Creating Beauty

Creating beauty requires love, skill, and craftsmanship. Displaying beauty well requires a good eye, appreciation, and adequate raw materials. Copying beauty without keeping its essence requires none of the above.

What is beauty? Half my library is devoted to this discussion. We all know beauty when we see it, but pinning it down is problematic. One can consider it a whisper of truth, a window into the infinite, an absolute.

“But beautiful things, … always carry greetings from other worlds within them.”

Elaine Scarry, On Beauty and Being Just, pg 47

Creating beauty from raw materials requires an intimate knowledge of the materials to be used, skill, sweat, tears – and a vision. Take a luthier – to make a violin on par with a Stradivarius, one must know wood (oh to find the singing wood!), stains, strings, how the shape of a hole or its placement affects the physics of sound and even how the direction of one’s woodplane affects the final result. Such skill, such knowledge, is not cheaply bought. It cannot be replicated with industrial machines or laser cutters – only imitated.

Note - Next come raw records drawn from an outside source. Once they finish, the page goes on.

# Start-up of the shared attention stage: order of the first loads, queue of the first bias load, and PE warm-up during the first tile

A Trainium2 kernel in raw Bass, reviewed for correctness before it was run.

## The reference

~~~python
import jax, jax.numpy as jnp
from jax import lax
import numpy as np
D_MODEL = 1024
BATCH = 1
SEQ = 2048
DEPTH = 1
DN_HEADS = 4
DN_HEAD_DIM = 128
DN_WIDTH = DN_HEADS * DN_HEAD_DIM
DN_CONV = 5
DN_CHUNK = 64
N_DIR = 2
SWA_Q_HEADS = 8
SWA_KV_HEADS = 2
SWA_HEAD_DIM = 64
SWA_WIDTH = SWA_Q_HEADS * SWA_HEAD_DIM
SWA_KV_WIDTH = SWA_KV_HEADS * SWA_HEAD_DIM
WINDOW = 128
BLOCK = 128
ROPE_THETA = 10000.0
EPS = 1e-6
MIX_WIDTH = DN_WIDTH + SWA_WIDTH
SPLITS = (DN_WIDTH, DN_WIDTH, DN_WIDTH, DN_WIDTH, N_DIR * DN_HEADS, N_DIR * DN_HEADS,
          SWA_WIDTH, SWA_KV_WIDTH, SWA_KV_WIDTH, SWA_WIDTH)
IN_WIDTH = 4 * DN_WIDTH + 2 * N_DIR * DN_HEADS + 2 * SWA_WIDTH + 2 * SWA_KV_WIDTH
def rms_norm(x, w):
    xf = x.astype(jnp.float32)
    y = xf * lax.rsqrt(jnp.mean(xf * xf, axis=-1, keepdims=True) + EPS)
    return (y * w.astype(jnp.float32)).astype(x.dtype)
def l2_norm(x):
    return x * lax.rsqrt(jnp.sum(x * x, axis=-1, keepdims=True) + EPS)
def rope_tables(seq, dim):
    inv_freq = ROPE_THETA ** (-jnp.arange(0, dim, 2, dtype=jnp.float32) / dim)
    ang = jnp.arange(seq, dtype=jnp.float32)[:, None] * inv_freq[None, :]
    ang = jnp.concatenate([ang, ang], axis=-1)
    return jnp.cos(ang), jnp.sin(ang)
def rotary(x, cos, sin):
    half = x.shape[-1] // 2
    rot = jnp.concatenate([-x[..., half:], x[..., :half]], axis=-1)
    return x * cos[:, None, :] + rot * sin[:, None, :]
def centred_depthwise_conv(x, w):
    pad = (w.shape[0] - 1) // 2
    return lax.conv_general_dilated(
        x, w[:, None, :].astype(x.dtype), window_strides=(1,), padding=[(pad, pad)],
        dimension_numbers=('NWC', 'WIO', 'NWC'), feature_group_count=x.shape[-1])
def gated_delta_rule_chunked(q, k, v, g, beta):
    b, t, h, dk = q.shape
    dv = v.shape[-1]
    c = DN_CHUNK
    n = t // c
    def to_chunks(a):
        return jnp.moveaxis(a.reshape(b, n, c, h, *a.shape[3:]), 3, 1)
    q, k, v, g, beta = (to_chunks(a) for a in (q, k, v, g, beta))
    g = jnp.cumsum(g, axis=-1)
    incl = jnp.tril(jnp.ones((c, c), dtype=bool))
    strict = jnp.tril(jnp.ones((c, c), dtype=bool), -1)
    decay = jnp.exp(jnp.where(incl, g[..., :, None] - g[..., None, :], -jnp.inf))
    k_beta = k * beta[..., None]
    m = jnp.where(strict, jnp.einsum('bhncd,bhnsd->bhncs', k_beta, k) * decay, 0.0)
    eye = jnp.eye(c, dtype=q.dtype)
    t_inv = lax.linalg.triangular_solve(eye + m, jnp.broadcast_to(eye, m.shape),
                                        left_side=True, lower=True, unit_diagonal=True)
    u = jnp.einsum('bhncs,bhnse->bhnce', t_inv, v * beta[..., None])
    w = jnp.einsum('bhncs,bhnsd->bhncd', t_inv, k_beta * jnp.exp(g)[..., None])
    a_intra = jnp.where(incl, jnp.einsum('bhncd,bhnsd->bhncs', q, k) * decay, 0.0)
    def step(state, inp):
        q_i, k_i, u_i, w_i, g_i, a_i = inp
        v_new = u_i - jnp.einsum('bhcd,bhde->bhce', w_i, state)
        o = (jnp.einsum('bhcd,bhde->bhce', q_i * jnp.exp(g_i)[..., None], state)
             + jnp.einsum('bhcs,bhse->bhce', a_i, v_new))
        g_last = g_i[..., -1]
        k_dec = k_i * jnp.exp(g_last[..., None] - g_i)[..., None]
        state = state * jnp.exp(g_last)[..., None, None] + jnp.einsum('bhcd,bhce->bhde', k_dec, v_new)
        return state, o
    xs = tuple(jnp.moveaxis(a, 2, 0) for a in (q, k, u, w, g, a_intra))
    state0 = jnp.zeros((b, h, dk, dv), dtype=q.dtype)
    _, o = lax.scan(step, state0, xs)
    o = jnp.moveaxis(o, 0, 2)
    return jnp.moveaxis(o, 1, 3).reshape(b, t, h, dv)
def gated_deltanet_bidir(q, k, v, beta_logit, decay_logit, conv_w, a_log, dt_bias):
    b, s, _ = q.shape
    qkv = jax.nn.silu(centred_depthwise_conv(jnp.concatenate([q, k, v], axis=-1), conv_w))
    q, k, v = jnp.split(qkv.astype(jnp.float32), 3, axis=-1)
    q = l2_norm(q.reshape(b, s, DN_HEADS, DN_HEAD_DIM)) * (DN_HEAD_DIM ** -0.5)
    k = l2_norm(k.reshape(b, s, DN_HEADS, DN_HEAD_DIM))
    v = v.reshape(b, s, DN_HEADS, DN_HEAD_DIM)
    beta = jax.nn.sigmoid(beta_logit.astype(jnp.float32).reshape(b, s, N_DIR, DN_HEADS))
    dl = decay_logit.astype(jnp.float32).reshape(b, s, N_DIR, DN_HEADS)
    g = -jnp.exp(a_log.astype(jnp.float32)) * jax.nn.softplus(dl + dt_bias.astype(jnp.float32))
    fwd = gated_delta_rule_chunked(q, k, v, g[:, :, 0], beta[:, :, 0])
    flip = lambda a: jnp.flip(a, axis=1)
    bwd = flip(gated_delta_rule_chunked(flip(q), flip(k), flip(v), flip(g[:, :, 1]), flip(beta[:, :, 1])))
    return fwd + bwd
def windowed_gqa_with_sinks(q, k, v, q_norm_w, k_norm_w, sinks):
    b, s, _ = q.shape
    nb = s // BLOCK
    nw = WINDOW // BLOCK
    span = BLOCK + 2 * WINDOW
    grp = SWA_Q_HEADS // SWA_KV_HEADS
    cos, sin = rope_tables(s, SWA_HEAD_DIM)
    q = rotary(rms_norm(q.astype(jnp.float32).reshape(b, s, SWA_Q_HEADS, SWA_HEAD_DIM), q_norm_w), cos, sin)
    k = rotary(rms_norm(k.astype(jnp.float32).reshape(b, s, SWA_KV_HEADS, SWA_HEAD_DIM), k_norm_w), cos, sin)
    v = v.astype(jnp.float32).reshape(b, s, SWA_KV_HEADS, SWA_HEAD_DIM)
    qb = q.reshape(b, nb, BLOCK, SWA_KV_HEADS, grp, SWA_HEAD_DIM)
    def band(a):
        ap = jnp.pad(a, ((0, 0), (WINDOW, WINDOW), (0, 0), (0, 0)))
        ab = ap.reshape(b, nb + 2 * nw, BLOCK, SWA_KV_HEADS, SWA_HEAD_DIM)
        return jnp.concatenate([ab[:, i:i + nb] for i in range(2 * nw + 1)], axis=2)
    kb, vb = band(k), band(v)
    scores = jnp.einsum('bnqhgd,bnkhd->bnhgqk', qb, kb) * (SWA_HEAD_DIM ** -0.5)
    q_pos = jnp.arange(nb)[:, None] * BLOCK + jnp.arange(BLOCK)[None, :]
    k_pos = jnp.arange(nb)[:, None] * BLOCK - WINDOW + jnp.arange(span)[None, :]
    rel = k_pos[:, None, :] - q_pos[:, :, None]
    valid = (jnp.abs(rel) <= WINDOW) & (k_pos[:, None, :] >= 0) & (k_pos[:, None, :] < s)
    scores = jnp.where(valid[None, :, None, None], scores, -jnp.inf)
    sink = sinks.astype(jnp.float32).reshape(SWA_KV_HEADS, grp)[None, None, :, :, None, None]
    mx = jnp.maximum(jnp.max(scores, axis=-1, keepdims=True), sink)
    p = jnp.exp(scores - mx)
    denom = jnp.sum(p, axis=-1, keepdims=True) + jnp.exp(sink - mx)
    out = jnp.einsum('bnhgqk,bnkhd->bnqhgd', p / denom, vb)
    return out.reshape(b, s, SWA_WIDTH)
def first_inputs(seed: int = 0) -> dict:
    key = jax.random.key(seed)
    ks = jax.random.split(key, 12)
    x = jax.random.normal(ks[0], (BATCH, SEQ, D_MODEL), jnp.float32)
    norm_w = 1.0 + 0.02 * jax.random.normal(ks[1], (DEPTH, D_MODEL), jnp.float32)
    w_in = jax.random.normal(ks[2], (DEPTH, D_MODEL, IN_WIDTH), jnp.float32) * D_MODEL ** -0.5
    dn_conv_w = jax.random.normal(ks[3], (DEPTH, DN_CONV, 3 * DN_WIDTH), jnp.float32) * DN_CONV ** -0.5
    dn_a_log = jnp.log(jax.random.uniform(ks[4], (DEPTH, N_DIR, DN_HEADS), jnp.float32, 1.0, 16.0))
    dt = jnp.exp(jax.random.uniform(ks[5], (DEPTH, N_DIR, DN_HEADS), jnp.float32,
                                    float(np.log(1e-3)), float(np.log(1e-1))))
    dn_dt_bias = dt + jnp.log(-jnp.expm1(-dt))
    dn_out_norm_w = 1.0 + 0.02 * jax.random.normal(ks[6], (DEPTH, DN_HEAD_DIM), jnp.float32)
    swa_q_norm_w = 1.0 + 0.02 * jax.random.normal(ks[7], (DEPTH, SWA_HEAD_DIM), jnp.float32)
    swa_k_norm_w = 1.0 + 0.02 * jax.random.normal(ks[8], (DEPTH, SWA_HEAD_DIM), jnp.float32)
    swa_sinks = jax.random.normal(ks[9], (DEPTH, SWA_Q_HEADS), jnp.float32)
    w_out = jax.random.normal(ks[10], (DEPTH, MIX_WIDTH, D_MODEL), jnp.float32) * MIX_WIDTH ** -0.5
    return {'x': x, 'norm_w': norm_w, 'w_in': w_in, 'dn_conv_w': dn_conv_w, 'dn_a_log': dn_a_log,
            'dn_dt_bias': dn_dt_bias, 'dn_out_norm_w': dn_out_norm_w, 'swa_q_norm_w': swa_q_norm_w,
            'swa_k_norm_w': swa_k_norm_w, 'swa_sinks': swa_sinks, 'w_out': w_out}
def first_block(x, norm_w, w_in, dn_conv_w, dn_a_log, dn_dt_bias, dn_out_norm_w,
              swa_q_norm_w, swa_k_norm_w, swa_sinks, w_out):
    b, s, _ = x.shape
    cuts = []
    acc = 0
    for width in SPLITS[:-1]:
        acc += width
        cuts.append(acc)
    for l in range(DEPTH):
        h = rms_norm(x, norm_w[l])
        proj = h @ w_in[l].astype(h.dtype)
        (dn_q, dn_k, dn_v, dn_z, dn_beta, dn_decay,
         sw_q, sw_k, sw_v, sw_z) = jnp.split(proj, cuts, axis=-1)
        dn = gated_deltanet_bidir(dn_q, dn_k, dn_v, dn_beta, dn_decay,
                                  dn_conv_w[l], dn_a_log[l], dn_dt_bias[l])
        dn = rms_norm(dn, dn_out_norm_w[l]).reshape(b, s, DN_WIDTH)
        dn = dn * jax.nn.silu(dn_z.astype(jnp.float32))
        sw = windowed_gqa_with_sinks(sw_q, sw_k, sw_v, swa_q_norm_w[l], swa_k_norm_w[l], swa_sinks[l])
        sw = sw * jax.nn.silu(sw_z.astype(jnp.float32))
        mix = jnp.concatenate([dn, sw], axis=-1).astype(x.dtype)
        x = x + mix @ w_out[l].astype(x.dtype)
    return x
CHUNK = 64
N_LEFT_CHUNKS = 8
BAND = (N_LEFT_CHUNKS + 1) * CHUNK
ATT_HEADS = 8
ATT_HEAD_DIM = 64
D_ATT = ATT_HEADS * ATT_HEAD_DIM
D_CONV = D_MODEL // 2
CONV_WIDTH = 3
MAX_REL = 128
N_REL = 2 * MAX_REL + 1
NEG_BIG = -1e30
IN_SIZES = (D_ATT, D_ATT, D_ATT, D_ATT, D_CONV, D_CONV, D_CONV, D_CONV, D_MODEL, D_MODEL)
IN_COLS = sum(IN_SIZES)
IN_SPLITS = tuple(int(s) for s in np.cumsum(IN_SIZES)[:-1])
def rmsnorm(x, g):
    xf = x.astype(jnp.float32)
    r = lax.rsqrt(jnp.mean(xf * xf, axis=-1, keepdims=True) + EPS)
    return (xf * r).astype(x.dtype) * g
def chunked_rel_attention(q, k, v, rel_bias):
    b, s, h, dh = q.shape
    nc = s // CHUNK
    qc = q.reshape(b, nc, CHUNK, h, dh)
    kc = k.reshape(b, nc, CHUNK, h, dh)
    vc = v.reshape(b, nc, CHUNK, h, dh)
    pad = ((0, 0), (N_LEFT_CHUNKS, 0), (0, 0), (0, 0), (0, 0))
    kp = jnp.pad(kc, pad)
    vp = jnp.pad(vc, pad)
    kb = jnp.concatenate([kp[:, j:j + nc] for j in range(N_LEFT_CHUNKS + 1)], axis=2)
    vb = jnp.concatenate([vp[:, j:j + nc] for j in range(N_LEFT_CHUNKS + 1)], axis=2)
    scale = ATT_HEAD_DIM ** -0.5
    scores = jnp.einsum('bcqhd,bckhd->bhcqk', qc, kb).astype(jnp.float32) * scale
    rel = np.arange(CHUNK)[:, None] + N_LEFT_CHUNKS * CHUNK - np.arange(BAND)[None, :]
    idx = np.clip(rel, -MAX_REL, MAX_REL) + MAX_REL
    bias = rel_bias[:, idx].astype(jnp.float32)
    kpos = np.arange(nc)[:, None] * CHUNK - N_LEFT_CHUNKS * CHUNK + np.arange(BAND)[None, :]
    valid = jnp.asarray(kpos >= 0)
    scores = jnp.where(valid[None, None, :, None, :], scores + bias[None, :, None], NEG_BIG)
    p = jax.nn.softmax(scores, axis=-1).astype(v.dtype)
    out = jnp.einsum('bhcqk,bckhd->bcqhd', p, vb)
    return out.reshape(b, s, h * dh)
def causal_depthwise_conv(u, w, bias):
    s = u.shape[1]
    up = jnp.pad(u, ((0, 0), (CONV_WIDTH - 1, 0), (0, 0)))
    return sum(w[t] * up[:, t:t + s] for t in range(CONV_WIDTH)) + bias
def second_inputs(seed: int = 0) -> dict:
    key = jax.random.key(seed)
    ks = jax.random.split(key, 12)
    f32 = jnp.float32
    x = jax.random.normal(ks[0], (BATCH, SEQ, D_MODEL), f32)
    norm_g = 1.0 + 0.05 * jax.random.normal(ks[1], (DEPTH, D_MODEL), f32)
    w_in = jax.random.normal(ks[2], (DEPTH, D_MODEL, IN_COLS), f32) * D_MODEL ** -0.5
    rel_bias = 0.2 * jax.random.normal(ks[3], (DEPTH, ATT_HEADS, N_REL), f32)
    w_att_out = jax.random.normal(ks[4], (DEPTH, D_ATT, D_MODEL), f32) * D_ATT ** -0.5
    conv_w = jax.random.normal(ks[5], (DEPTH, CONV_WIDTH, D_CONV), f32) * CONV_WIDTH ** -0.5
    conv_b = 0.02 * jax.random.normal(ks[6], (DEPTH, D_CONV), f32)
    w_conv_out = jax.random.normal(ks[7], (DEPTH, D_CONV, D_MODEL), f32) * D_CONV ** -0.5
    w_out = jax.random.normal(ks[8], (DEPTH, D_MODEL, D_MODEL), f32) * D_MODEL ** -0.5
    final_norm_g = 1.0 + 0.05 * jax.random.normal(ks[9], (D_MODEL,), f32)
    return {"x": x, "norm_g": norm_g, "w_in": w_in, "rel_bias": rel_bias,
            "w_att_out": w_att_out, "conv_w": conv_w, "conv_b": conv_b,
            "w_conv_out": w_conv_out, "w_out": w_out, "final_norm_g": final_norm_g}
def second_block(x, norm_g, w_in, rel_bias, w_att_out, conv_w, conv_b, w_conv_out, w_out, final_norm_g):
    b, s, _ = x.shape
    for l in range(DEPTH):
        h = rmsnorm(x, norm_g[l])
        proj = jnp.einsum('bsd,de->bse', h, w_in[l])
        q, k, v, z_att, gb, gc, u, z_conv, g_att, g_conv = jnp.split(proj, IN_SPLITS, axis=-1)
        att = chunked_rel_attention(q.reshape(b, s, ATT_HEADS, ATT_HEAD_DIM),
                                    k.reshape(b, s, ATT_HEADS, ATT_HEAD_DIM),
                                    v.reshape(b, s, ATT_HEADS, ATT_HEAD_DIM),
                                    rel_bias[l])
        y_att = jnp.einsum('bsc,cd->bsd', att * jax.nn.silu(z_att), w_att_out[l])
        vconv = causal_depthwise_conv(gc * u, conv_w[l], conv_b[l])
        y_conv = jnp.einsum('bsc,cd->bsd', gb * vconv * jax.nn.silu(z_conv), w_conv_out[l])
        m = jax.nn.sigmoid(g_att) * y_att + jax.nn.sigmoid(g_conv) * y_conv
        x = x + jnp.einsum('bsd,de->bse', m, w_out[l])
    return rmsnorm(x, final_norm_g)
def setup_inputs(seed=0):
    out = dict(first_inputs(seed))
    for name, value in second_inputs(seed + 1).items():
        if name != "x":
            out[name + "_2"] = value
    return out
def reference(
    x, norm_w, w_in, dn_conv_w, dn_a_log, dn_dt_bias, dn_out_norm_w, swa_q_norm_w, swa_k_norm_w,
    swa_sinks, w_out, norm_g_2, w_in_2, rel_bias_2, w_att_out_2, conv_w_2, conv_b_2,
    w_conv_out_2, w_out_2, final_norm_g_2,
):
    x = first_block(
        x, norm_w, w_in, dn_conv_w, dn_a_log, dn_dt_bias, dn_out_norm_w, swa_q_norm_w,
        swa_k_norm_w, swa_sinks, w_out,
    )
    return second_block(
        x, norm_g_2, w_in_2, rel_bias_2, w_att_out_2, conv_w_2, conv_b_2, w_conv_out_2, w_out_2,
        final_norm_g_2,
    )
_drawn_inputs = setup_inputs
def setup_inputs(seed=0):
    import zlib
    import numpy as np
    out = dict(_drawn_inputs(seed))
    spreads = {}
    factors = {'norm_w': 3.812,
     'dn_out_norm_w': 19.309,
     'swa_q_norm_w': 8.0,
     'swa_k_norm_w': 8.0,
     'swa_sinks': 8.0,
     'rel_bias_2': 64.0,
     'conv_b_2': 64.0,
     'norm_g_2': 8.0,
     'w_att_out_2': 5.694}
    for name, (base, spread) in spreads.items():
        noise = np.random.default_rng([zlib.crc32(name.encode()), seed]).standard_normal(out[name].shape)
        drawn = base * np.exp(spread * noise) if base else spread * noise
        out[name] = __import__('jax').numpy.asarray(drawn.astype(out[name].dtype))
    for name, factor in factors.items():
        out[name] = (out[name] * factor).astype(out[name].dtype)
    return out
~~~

Displaying beauty, on the other hand, while it is best done with respect, need not cost years of sweat and missed marks. One needs beauty, and one must not cheapen it. Rosepetals or the cheek of a young girl do not require glitter to be seen clearly – but one must see the emepheral, translucency of either in order to encourage others to use it as a window to another world.

The difference is much like the difference between French cooking, with intricate sauces and many ingredients and Italian cooking, which relies more heavily on the freshest ingredients presented simply.

Beauty creates within us a hunger, that is part of its nature. The hunger is not merely for the object, but for the other worlds within it, for that precious drop of truth, of what is Real beyond Reality.